29.07.2026 Icon

Malattie professionali, cresce il rischio per le imprese

Le denunce di malattia professionale presentate all’INAIL continuano ad aumentare: nei primi cinque mesi del 2026 hanno raggiunto quota 49.522, con una crescita del 16,8% rispetto allo stesso periodo del 2025.

Un dato ancora provvisorio, che non coincide con il numero delle patologie effettivamente riconosciute, ma che segnala una pressione crescente sui sistemi aziendali di prevenzione e, indirettamente, sul mercato assicurativo. Per le compagnie, la sfida riguarda soprattutto la valutazione dei rischi di lungo periodo, la gestione dei sinistri e lo sviluppo di coperture capaci di affiancare le imprese anche nella prevenzione.

Quasi 50mila denunce in cinque mesi

I dati pubblicati dall’INAIL il 6 luglio 2026 mostrano 49.522 denunce di malattia professionale protocollate tra gennaio e maggio, 7.139 in più rispetto alle 42.383 registrate nel corrispondente periodo del 2025. L’incremento interessa tutte le principali gestioni: Industria e servizi segna un aumento del 18,1%, passando da 34.840 a 41.141 casi; l’Agricoltura cresce del 10,7%, da 7.225 a 7.997 denunce; il Conto Stato registra un +20,8%, da 318 a 384.

La crescita è diffusa anche sul territorio.
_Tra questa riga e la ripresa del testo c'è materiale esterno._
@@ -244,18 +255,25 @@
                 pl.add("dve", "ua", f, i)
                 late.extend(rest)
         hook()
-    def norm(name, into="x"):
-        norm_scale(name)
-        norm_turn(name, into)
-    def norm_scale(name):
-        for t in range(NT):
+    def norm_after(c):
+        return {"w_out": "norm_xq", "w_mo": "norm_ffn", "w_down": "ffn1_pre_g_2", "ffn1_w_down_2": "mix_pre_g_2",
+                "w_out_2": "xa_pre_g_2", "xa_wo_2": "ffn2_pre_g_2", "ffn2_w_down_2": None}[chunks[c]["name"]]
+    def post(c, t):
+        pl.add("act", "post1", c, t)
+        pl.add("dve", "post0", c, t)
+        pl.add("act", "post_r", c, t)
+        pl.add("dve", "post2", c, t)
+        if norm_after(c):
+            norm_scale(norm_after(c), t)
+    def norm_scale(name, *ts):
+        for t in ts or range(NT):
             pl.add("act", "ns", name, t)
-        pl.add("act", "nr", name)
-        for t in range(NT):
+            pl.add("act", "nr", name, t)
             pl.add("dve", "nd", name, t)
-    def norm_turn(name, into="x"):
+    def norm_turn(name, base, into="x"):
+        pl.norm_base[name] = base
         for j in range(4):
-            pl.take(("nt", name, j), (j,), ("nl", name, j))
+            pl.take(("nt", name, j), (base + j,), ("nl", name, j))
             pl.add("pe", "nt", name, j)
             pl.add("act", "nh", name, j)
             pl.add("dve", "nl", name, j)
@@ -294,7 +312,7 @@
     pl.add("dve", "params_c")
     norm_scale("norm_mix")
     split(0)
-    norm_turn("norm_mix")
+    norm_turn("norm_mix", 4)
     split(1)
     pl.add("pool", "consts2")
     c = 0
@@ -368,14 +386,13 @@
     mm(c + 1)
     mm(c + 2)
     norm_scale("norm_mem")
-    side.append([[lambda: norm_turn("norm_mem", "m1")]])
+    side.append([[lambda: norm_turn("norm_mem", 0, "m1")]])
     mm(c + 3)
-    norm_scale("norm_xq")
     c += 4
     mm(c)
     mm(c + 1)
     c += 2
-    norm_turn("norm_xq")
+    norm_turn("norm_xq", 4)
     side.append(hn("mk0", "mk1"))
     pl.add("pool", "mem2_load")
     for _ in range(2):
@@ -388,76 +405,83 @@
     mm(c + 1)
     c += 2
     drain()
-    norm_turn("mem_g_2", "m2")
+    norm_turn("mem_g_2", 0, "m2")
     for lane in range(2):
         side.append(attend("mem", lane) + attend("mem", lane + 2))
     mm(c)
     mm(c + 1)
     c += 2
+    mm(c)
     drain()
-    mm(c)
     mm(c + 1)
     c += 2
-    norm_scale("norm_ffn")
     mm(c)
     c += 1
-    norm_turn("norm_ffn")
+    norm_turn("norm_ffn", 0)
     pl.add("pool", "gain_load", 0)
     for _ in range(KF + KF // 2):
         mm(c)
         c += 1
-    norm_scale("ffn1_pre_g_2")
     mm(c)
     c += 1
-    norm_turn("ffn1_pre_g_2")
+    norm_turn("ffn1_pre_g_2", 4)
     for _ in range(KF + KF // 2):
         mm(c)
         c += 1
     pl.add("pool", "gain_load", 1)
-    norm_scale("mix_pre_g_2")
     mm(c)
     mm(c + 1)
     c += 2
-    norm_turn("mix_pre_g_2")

Gli aumenti più elevati si rilevano nelle Isole, con il 19,6%, seguite dal Centro con il 17,8%, dal Nord-Est con il 17,4%, dal Nord-Ovest con il 15,5% e dal Sud con il 15%. Non emerge, dunque, un fenomeno circoscritto a determinate aree, ma una tendenza generalizzata, che richiede di essere letta tenendo conto delle caratteristiche produttive e occupazionali dei diversi territori.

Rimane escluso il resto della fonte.